Last week, Alex Tabarrok wrote a position as a Marginal Revolution.Is social security a ponzine system?‘
His answer is.
In 2001, I reminded me of what I wrote about social security. Joy of freedom: Economist’s Odyssey.
Next is the beginning of the intestine.
I scratch the present [Social Security] If you change the system to the system, add a name to the bottom of the list, send money to the person at the top of the list, and then replace you. . . Oh, wait, it is our current system.
—Barry, “Elections can be able to kiss most orifice.” Miami HeraldSeptember 24, 2000
In 1991, Stephen Banus, one of my students, wrote a letter to the Social Security Bureau to the Social Security Bureau and the Social Security Bureau, which asked for information on the benefits he could receive. Gwen Dollyn King, the head of the social security director, wrote again in a letter form.
I would like to be sure that social security is based on sound financial foundation. There will be social security benefits when needed.
Banus, a prudent person and a good planner, sent a similar request in 1995. This time, the message of the letter form was different. Shirley Chater Social Security Director wrote:
According to the latest report of the Social Security Council, the social security system can benefit for about 35 years. This means that Congress has time to make changes to protect the financial future of the program.
In just four years, the commissioner reduced the blanket confidence that in just four years, the benefits of “when needed” would be “about 35 years”. What happened between 1991 and 1995?
In fact, nothing happened for four years, except that the director of the Social Security Bureau in 1995 was more frustrating than her opponent in 1991. The fact is that social security is never on a “sound financial foundation.” Unlike the official propaganda of the Social Security Bureau, there is no real trust fund. About 80 %of the salary taxes collected from workers are sent to the current retiree as a simple stay in Washington. The government spends the remaining money on other items. The so -called trust fund includes bonds created by the government. This bond is simply iOUS from another branch of the government. Chris Zehn, the deputy director of the parliamentary budget office, compares these bonds every year and compares them with a note that puts their children’s university education boxes. The memo says, “I am owing $ 5,000 for my daughter’s college fund.” After 18 years of savings, when the child is 18 years old, he opens a box and has 18 useless piece of paper, not $ 90,000.
Those who retired in the early 1940s have benefited from paying low -wage taxes for only a few years.
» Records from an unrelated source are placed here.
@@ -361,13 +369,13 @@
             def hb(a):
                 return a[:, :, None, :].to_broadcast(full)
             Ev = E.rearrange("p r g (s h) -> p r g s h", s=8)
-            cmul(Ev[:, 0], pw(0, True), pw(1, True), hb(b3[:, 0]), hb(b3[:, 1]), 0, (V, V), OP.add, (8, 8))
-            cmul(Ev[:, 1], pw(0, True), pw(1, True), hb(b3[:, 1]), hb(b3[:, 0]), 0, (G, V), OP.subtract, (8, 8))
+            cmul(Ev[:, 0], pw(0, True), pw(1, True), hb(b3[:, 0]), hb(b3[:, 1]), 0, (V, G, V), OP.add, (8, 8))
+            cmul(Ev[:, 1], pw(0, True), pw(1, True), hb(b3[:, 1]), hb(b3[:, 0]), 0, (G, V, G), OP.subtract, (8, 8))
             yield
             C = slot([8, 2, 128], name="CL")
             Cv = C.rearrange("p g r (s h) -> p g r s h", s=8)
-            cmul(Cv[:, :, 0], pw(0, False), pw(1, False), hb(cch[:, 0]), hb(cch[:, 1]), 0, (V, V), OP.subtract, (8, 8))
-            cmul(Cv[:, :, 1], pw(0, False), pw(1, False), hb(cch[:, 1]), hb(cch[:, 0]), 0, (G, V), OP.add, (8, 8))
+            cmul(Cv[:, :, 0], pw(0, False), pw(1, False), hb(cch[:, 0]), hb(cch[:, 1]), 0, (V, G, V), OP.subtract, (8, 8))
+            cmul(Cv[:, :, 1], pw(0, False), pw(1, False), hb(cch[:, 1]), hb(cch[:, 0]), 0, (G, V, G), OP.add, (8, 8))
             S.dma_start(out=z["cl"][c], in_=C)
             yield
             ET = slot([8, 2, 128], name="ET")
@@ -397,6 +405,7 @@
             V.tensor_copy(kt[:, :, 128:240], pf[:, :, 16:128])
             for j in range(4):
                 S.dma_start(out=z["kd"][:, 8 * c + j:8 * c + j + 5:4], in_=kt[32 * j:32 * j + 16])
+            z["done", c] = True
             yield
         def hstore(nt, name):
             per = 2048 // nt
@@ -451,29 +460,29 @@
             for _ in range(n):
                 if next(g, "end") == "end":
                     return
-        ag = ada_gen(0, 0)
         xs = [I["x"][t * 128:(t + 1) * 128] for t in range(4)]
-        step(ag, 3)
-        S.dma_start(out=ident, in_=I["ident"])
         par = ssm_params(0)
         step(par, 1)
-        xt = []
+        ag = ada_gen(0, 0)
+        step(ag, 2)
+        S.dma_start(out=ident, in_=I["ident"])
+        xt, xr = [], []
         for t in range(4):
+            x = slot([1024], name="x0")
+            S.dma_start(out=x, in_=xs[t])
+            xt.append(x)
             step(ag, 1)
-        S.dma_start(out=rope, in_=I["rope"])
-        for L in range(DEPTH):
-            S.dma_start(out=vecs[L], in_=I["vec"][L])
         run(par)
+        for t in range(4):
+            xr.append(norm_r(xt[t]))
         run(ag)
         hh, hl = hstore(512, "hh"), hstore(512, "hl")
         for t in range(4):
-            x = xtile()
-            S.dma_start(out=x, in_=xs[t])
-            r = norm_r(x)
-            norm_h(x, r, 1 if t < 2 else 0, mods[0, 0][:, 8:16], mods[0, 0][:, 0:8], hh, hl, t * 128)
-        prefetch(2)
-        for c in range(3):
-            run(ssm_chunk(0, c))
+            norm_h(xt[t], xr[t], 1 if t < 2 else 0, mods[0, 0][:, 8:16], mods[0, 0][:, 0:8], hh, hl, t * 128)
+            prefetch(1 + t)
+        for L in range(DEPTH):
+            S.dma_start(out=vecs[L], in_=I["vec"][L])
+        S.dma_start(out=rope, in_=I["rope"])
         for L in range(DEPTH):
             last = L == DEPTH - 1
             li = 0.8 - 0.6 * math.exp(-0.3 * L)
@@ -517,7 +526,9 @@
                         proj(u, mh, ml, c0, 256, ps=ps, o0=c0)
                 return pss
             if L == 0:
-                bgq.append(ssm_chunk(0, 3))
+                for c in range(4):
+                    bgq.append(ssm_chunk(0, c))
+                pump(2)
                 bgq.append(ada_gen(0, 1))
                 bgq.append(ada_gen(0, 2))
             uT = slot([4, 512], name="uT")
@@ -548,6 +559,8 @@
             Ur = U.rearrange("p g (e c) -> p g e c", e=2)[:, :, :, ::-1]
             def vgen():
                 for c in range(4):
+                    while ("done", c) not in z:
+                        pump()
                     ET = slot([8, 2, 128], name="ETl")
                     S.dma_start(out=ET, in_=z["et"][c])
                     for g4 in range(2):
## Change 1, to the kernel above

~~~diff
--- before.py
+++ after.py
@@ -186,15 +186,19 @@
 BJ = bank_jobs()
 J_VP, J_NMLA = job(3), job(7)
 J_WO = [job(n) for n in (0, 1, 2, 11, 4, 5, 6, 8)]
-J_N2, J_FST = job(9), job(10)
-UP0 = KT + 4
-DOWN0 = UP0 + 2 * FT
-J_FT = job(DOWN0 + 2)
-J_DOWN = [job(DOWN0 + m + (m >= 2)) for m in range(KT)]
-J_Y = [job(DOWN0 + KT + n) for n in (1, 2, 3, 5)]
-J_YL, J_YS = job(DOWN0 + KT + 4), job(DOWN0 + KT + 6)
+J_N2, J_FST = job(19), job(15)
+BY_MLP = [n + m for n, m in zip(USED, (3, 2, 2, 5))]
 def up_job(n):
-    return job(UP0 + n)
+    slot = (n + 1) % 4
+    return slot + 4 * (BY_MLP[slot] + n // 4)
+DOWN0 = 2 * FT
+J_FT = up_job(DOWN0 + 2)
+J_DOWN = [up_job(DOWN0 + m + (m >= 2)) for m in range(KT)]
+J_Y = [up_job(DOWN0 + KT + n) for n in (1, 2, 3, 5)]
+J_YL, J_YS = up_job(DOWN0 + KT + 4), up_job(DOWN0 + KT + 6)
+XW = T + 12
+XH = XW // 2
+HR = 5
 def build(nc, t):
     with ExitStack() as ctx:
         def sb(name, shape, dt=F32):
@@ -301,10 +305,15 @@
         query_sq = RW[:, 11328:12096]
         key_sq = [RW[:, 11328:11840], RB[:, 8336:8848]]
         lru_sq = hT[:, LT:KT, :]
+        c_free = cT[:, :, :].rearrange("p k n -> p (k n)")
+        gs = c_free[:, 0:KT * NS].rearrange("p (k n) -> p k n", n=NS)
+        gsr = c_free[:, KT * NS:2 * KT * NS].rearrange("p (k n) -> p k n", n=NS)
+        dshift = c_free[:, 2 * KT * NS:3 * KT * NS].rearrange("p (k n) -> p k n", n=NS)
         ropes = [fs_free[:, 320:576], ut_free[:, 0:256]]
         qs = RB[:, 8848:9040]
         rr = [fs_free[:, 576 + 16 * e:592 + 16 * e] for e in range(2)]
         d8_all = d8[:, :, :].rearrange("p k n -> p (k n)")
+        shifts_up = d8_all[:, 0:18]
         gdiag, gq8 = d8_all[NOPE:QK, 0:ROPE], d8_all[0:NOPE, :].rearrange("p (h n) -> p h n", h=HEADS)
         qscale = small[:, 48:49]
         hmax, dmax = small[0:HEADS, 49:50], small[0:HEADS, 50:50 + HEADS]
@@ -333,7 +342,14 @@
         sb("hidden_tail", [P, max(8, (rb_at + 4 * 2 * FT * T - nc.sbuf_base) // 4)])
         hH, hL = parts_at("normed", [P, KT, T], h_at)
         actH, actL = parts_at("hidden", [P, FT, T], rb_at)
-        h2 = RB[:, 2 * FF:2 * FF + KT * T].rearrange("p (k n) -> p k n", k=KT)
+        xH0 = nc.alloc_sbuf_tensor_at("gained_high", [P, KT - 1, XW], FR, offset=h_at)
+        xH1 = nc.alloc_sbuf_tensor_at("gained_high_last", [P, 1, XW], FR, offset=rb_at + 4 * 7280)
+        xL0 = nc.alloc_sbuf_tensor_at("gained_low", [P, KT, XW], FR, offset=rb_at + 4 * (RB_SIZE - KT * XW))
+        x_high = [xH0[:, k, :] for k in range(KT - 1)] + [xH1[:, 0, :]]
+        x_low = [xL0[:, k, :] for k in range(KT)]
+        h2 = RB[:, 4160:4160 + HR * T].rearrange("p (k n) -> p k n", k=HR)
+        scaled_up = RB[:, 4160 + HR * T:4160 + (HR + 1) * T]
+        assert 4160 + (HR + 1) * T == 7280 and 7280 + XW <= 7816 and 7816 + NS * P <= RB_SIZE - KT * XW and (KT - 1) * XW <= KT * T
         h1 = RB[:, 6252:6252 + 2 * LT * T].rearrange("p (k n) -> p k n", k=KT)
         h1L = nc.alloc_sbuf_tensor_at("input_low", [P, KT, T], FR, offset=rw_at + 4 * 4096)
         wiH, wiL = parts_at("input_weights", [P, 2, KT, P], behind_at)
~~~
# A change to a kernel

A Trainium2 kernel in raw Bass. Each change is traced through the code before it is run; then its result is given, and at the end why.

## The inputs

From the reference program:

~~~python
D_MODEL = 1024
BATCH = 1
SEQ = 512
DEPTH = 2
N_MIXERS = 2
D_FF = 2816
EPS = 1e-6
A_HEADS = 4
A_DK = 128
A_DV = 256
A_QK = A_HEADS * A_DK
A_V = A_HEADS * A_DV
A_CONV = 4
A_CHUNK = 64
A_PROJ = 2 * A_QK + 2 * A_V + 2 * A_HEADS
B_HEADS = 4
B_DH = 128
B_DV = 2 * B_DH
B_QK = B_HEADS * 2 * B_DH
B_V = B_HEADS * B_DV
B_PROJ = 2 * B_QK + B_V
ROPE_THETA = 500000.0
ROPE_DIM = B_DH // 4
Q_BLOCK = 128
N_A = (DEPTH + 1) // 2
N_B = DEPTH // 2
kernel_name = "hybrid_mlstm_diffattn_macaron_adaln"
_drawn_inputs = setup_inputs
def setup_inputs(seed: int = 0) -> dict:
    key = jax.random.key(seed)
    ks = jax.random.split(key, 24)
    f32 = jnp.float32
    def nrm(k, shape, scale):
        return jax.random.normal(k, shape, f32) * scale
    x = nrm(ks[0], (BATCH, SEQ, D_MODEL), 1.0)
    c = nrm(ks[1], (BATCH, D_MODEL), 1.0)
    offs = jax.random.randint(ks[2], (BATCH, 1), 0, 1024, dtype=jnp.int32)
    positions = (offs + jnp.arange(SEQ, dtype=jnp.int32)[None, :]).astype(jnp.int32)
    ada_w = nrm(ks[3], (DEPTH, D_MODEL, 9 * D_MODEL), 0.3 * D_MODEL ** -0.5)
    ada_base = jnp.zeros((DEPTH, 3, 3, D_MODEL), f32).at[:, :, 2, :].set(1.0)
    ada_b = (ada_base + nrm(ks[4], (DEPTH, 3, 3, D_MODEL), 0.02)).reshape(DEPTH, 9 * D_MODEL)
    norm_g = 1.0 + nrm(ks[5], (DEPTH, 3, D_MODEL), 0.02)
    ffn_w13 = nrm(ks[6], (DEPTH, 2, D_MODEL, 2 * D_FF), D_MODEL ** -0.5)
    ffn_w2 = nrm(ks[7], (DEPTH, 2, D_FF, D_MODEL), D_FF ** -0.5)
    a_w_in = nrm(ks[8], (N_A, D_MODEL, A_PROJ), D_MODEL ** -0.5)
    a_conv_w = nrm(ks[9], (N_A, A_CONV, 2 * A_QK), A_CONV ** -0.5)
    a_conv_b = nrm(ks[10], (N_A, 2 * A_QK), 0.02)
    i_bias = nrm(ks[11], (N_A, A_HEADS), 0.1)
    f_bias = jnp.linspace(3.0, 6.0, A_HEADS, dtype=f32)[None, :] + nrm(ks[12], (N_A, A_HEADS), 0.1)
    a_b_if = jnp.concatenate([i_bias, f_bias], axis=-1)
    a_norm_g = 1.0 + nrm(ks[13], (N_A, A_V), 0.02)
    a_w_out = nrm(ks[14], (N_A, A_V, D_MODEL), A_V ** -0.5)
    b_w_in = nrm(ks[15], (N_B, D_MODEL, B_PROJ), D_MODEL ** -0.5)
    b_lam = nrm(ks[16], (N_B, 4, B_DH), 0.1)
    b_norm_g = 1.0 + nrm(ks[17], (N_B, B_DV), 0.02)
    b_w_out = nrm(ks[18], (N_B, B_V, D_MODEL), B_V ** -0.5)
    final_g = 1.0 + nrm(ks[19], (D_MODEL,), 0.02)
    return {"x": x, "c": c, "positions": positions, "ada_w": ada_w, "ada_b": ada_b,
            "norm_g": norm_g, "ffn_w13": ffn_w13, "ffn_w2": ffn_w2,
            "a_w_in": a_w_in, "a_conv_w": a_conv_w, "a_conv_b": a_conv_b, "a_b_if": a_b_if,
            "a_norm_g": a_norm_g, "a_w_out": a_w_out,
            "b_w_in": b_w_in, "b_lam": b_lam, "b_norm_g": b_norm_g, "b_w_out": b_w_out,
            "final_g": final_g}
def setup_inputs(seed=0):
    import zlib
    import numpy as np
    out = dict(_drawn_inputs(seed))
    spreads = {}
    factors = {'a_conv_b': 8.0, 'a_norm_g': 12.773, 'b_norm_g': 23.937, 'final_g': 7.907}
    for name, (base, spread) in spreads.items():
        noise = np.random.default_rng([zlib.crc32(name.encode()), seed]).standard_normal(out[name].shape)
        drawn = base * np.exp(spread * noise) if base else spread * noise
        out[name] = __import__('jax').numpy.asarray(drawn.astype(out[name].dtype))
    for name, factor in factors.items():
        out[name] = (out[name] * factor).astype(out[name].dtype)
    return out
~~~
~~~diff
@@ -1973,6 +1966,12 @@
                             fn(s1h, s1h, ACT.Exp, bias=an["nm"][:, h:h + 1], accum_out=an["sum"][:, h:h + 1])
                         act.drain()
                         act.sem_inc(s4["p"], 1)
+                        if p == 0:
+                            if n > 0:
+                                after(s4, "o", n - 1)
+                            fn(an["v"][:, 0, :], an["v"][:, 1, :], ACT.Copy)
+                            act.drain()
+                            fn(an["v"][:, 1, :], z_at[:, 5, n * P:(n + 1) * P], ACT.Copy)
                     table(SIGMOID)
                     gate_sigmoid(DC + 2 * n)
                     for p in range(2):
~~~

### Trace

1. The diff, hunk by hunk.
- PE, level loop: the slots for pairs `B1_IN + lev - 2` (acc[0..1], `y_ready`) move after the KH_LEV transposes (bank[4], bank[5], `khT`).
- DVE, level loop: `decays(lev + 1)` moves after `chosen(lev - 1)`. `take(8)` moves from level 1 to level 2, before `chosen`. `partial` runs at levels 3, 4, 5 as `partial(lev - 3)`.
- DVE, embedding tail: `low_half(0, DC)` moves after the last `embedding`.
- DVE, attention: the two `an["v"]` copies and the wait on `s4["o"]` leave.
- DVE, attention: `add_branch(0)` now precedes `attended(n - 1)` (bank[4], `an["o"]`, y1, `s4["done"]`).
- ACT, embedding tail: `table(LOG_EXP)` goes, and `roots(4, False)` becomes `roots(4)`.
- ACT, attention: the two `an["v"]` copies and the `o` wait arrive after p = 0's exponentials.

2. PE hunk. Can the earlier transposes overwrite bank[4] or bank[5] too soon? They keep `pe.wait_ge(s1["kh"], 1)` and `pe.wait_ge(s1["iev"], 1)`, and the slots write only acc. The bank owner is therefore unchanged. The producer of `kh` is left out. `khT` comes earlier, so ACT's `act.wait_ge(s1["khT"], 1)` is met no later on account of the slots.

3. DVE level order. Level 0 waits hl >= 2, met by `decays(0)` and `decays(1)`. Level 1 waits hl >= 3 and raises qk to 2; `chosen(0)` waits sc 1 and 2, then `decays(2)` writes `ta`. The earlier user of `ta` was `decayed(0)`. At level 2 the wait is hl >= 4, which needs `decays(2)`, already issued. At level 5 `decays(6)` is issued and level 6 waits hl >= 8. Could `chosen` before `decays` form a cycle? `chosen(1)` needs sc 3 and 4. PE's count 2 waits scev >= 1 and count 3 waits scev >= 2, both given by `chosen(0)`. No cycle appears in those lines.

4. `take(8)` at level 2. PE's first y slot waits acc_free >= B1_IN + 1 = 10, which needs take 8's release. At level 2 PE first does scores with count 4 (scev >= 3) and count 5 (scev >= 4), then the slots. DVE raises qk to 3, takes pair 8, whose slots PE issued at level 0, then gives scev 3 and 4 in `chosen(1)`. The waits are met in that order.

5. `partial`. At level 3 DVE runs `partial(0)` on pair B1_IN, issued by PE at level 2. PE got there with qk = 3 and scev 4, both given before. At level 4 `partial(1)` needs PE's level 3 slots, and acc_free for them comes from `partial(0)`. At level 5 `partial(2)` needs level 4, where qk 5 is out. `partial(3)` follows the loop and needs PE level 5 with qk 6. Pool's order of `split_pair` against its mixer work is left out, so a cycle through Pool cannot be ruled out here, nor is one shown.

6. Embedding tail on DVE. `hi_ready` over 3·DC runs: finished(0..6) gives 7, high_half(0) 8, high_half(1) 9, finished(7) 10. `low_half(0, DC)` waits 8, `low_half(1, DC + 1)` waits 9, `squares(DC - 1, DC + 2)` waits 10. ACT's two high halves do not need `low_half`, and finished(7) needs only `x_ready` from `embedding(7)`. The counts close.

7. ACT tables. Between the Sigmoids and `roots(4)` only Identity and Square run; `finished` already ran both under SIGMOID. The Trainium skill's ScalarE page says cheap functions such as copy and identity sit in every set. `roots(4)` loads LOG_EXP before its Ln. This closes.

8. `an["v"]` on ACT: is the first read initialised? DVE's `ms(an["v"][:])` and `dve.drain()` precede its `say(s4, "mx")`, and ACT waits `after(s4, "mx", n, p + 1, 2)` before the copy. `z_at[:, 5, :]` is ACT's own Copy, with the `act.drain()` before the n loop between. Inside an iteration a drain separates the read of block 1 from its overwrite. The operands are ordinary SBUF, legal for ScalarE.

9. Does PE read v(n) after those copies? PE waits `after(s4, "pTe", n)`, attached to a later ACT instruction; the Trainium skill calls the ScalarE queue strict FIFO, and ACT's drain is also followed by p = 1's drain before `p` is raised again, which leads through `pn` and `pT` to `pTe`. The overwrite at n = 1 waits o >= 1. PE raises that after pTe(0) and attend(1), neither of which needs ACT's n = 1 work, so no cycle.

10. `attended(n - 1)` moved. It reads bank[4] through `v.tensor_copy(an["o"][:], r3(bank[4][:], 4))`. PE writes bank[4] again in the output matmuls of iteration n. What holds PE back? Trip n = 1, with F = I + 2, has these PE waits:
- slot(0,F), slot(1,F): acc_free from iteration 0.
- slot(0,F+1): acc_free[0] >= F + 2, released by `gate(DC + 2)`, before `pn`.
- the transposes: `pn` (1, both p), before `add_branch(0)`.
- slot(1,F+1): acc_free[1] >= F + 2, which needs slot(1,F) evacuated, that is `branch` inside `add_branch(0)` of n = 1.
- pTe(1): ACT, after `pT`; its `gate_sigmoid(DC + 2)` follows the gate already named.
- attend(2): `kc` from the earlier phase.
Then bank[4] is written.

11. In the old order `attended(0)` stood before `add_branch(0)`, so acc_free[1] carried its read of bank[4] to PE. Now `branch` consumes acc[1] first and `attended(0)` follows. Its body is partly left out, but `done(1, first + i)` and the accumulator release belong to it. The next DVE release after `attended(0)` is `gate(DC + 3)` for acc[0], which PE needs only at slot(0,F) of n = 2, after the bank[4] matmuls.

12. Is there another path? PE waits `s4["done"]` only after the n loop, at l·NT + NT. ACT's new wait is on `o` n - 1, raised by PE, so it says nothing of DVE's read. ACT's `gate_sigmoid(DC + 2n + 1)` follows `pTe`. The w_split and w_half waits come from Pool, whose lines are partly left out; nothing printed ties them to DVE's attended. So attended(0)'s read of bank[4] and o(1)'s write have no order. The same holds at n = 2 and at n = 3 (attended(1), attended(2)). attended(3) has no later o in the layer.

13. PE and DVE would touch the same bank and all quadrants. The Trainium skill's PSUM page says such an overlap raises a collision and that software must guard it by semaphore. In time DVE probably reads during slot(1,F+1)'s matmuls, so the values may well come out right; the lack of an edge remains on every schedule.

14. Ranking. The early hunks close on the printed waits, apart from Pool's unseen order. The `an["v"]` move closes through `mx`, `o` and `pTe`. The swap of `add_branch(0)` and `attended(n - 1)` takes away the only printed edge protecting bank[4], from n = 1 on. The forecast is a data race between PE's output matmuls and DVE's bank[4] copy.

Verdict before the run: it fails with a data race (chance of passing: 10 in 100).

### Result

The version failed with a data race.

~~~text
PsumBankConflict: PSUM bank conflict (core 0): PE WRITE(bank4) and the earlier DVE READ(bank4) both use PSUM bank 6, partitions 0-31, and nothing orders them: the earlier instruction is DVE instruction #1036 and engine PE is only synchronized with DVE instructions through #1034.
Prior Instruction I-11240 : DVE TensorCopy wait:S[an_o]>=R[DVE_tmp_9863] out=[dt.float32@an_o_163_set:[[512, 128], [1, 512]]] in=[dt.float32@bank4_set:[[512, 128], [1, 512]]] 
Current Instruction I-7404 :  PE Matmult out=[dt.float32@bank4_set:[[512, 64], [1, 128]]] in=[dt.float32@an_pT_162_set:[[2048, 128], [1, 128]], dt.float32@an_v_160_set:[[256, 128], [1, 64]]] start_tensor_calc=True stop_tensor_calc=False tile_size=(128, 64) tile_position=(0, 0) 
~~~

However, these retirees have received much lower profits so that the system is “maturity” so that the current retirees pay their social security tax on their entire labor life.
Civilians who founded such a financial chat will go to prison. In fact, he did. His name was Charles Ponzi, and he was arrested as a promising investor who could double the money in 90 days in 1920, and later used the proceeds of the participants to keep his promise. Therefore, it was born under the term “Ponzi Scheme”.
There are two main differences in Ponzi’s original morale and social security system. The first difference is that social security is operated by the government, and the constitution and suspicious ethics are legal. The second difference comes from the first. Ponzi had to rely on the sucker, but the government can use and use power. It is true that the government mentions social security taxes. About 10.6 %of the income of all workers to all workers’ income for all workers in 2001 means “donation” with 1.8 %, 2.9 %for 1.8 %for disability insurance. But don’t contribute. It was in 1961 that Valentine Byler, Amish Farmer in New Will Mington, Pennsylvania. His religion taught that members should take care of each other and tried to act on religious beliefs by not paying social security taxes. The IRS responded by seizing three words and selling $ 308.96 for unpaid taxes.
The new line of social security stations is that the fund is solvent by 2037. In fact, government officials, which mean, will be sold to the US Treasury, the end of the special federal government bonds that the Social Security Bureau thought and maintained by 2037. The “sales” of this bond is simply a transfer between the government’s left hand and right hand. In order to secure cash for this bond, the Treasury must rise, increase taxes, or reduce other expenses.
Therefore, more relevant dates are when the government’s salary pays began to exceed interest on pay taxes and bonds. In other words, it is when the bond is first sold and the government has to pay extra cash. The date of the date will be the current project, and the retirement of the baby boomers will be about two -thirds.
In the late 1990s, the government’s own insurance acts estimated that in order to maintain the promised benefits, it should rise more than 18 % from 12.4 % from the current level in decades. At 18 %, social security taxes will be about 7.5 %of the total GDP. However, not only social security taxes, but all sources of federal income have been maintained within 18-20 %of GDP since the early 1950s. If this historical constant is maintained, the social security program alone will account for about 40 %of the total tax revenue collected by the federal government, and the remaining 60 %should pay for interest on medical, debt, defense and federal government. It doesn’t seem to be unlikely. In other words, the probability of raising the social security tax rate means that it is quite small. Therefore, at some point in the future, benefits should be less than promise.